For several years, most coagulation specialists have supported using the chromogenic anti-Xa assay in place of the PTT for monitoring unfractionated heparin therapy. We contend the anti-Xa is more accurate and reproducible as it is less prone to interference. Many medical center laboratories have converted to the anti-Xa as their primary means for monitoring UFH, and can also use it to measure low molecular weight heparin and synthetic pentasaccharide therapy. These institutions still offer the PTT as a coagulopathy screen and many surgeons and physicians insist on using both the anti-Xa and the PTT for monitoring UFH.
A pathologist colleague recounts that surgeons at his institution have encountered a few patients whose anti-Xa values were below the therapeutic range limit, 0.3–0.7 units/mL while the PTTs from the same specimen were prolonged beyond the upper limit of the therapeutic target range in seconds. Increasing the drip rate to achieve the anti-Xa therapeutic target resulted in serious hemorrhaging.

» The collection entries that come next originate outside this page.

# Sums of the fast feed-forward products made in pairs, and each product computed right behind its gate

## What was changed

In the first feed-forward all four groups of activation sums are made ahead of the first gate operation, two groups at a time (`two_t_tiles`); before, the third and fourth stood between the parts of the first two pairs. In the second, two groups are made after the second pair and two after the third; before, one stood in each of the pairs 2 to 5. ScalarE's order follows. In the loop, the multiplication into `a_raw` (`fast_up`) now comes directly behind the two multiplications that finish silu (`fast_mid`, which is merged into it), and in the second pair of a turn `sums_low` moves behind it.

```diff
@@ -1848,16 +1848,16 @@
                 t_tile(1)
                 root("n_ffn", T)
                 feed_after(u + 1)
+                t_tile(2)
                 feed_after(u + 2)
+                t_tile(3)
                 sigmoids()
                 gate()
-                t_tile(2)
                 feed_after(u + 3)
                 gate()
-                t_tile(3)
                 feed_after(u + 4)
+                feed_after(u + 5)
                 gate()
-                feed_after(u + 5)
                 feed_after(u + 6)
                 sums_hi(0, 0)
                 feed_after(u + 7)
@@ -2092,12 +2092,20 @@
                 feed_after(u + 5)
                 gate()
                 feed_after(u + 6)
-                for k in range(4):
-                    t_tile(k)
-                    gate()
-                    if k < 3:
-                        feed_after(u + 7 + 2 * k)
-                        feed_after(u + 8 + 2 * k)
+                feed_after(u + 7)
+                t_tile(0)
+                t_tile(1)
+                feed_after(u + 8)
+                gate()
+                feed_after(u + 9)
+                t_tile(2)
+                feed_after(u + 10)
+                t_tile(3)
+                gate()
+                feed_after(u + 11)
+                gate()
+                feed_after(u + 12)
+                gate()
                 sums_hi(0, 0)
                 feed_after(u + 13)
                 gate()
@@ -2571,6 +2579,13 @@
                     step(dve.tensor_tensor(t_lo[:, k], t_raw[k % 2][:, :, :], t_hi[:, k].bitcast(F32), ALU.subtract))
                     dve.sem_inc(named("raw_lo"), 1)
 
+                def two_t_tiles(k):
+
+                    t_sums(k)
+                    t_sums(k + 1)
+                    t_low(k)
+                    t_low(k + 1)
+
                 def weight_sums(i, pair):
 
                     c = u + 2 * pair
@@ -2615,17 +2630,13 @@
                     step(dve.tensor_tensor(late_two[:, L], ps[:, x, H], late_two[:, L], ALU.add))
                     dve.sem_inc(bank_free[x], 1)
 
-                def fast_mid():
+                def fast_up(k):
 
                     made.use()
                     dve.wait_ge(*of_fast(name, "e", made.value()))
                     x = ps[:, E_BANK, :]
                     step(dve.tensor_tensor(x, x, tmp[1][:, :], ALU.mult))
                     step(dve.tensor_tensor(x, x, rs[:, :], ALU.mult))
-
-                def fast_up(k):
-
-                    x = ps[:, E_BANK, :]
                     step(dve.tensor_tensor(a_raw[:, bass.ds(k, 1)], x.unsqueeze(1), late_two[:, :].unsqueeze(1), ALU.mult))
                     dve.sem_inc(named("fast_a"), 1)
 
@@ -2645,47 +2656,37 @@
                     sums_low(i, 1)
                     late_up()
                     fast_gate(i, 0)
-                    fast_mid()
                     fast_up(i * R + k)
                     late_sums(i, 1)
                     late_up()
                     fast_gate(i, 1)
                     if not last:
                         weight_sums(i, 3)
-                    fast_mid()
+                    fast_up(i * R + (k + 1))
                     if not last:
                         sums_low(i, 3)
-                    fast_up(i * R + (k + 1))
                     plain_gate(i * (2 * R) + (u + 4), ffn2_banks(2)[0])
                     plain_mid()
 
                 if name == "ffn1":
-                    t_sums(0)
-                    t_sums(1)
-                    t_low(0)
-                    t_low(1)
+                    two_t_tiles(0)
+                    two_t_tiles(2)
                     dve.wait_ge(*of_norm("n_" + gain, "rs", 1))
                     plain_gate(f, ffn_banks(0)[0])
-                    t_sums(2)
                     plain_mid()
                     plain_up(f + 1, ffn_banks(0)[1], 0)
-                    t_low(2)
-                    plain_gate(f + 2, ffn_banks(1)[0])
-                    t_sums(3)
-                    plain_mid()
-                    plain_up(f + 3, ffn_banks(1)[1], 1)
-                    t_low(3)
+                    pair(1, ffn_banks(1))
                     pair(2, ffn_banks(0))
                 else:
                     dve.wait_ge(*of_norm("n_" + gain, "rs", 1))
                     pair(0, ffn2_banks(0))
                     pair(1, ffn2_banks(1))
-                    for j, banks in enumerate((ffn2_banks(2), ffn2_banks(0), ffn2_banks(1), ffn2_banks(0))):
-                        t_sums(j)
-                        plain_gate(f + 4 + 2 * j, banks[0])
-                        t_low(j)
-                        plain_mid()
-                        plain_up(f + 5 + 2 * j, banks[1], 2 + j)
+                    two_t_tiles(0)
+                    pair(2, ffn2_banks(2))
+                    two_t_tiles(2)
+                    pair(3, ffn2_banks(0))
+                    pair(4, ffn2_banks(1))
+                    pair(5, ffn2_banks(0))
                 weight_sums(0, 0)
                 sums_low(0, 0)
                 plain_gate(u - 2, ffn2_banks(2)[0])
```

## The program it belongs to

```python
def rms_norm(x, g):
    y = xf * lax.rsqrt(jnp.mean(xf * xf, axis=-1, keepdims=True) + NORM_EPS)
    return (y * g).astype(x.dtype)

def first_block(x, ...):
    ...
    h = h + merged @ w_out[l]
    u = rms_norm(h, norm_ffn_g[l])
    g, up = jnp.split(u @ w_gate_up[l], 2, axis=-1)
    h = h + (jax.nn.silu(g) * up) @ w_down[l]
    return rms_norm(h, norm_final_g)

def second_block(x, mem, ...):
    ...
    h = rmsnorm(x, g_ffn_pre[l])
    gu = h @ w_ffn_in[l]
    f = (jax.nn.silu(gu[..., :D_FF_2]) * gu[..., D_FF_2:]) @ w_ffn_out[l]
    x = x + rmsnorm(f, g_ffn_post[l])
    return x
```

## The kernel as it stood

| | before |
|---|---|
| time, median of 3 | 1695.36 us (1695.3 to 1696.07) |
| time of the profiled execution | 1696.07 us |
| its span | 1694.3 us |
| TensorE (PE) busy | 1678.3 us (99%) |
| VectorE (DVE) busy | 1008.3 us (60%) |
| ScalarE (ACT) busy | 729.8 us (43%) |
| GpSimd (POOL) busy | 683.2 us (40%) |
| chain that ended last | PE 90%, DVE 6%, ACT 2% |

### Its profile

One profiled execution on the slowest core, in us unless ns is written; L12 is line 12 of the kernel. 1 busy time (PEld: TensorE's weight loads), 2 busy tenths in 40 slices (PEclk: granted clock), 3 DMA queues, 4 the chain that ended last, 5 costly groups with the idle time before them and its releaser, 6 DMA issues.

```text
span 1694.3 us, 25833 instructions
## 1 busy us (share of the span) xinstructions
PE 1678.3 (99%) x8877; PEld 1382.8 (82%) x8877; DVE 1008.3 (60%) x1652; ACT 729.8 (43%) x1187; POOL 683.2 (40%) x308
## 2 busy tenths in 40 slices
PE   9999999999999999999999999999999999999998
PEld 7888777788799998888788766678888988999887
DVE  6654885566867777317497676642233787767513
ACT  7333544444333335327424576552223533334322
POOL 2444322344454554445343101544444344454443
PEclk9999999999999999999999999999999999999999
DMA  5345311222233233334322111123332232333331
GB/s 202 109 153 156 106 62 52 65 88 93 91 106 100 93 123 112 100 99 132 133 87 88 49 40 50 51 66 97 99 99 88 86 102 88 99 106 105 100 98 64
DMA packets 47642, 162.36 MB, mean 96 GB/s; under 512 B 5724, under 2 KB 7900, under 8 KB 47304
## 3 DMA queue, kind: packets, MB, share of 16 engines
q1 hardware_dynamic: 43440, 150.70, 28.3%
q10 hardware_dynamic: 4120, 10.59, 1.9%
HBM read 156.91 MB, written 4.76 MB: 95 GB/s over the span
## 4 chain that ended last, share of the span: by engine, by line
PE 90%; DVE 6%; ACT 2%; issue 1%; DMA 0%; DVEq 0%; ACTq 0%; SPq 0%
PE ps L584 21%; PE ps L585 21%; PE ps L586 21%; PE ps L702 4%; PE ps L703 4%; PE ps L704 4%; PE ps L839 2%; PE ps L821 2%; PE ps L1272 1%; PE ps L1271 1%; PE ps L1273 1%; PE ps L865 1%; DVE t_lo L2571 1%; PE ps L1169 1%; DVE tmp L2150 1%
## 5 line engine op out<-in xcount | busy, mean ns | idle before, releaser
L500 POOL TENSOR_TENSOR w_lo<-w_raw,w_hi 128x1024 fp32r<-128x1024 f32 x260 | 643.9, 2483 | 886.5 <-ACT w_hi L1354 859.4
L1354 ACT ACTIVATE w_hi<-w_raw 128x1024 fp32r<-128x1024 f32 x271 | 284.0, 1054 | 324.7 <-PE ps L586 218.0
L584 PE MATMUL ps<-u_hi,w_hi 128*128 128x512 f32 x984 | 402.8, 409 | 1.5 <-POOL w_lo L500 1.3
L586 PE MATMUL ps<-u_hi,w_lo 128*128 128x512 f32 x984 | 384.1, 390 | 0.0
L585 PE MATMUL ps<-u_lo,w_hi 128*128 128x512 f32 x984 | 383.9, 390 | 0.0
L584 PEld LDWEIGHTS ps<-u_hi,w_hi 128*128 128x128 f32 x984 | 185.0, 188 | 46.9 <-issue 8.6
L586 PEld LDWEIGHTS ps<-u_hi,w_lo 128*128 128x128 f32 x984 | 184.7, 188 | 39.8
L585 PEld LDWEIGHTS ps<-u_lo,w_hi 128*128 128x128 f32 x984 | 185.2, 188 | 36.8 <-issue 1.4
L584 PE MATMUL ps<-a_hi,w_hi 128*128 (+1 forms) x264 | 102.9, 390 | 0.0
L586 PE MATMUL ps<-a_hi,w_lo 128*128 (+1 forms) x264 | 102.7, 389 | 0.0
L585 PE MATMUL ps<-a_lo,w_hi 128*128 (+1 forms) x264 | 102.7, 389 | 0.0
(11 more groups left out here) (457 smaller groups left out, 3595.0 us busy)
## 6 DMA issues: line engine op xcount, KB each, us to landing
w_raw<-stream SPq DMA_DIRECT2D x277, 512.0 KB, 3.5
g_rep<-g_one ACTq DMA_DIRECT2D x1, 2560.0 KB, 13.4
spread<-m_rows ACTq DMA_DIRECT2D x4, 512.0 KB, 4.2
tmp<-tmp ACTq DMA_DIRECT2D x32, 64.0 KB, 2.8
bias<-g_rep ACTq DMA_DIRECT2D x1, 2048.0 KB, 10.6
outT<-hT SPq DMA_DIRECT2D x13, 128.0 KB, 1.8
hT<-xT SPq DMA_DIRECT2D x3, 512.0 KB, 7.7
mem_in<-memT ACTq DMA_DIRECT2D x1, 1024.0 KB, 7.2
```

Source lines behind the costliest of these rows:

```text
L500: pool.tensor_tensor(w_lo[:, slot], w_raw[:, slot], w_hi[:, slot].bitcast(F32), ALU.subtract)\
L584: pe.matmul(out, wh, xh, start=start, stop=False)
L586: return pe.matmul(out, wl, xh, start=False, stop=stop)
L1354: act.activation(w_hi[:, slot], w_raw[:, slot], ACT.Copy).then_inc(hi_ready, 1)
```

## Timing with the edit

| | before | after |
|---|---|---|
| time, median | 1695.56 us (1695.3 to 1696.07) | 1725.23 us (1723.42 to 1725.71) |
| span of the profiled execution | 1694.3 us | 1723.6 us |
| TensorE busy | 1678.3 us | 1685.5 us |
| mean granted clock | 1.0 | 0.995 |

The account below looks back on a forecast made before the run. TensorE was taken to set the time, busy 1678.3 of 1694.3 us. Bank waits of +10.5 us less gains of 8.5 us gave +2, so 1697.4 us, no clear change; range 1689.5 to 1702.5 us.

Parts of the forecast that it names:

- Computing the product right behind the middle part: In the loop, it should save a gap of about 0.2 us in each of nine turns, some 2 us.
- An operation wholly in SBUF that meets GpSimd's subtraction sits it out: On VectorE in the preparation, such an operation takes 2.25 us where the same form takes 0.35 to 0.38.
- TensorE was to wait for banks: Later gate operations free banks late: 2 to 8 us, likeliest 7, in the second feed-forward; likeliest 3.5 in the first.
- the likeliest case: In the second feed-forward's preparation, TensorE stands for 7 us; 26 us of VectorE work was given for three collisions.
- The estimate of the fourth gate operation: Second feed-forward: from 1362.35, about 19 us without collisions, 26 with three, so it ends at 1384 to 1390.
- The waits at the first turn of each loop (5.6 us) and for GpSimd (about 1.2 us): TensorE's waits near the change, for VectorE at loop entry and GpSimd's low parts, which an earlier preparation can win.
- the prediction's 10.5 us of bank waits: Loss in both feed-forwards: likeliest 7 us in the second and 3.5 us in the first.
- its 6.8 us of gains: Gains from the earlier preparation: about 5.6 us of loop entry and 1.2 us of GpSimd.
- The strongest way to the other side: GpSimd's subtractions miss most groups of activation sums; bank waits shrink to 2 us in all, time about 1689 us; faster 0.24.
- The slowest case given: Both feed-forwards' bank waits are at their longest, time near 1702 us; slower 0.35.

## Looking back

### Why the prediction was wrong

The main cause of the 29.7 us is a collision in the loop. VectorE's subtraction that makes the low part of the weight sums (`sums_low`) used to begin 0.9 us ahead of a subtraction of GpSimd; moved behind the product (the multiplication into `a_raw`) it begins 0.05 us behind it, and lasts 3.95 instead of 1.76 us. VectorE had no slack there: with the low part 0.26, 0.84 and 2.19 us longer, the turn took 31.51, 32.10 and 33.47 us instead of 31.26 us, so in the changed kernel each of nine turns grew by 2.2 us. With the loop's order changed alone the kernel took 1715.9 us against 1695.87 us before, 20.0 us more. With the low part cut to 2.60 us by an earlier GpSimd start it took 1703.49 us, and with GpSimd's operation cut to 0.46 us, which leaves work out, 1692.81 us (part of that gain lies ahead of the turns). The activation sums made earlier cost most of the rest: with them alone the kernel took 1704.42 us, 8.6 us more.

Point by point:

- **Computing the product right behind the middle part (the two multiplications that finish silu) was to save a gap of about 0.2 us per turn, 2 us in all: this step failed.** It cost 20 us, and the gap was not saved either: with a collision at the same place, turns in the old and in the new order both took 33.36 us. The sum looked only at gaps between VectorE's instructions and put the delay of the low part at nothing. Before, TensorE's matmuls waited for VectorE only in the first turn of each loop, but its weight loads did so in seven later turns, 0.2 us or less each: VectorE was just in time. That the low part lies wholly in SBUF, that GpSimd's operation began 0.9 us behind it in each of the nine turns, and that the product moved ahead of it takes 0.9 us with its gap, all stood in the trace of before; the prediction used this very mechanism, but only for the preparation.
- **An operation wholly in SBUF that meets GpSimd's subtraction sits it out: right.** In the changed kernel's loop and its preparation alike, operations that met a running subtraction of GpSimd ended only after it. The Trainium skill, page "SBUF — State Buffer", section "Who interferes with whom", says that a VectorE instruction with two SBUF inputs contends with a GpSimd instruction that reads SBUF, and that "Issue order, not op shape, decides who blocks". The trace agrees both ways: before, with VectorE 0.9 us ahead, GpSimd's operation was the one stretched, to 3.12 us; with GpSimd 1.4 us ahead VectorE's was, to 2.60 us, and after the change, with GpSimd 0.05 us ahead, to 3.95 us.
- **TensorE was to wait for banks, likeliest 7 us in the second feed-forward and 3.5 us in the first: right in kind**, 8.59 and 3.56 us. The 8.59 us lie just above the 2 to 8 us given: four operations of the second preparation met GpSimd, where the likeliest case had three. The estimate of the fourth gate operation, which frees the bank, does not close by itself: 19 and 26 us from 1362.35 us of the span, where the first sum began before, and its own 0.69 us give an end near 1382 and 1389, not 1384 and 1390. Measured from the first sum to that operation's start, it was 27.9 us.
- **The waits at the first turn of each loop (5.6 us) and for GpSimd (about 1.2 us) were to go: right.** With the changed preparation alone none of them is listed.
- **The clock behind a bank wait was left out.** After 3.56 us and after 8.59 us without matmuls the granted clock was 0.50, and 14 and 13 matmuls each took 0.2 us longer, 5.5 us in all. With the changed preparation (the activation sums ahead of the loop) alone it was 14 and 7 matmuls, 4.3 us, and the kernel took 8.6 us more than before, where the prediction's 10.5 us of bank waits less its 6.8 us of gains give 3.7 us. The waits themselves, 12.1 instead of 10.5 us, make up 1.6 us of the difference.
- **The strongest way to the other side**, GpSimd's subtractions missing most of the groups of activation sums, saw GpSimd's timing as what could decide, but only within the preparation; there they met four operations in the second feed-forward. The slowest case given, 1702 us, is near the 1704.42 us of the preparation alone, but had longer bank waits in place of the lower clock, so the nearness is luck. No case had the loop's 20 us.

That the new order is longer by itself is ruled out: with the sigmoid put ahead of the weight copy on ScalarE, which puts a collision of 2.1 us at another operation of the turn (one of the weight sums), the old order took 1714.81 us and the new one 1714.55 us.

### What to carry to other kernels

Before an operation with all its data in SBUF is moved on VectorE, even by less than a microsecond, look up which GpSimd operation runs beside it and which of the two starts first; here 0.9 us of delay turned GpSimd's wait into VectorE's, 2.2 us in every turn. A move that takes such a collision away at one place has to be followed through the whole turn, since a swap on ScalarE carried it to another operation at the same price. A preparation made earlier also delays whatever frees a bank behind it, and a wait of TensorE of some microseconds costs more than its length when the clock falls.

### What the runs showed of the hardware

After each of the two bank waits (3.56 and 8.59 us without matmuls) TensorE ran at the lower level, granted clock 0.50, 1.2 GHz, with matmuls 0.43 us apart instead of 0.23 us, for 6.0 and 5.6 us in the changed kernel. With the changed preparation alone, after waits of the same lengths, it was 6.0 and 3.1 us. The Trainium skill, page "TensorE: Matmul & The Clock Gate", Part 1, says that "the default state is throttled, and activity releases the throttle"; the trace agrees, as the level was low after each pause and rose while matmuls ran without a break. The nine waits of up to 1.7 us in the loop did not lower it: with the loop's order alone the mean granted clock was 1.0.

In a single instance, the patient’s PTT was prolonged to within the therapeutic target range but the anti-Xa was below the limit, and the antithrombin level was 30%. When the patient was given antithrombin concentrate, the PTT remained nearly the same but the anti-Xa value rose to within the therapeutic target range.
I don’t have a good answer for my friend, however I know there are many who consider the anti-Xa, a primary measure, to be inferior to the PTT, a secondary measure, because the PTT is a surrogate for the outcome of UFH therapy and not merely UFH concentration. They say the PTT more closely reflects the patient’s clinical condition. I’d like to get some comments from colleagues who have similar experiences and who can both explain anti-Xa–PTT discrepancies and who can advise which of the measures to rely upon in the clinic or surgery.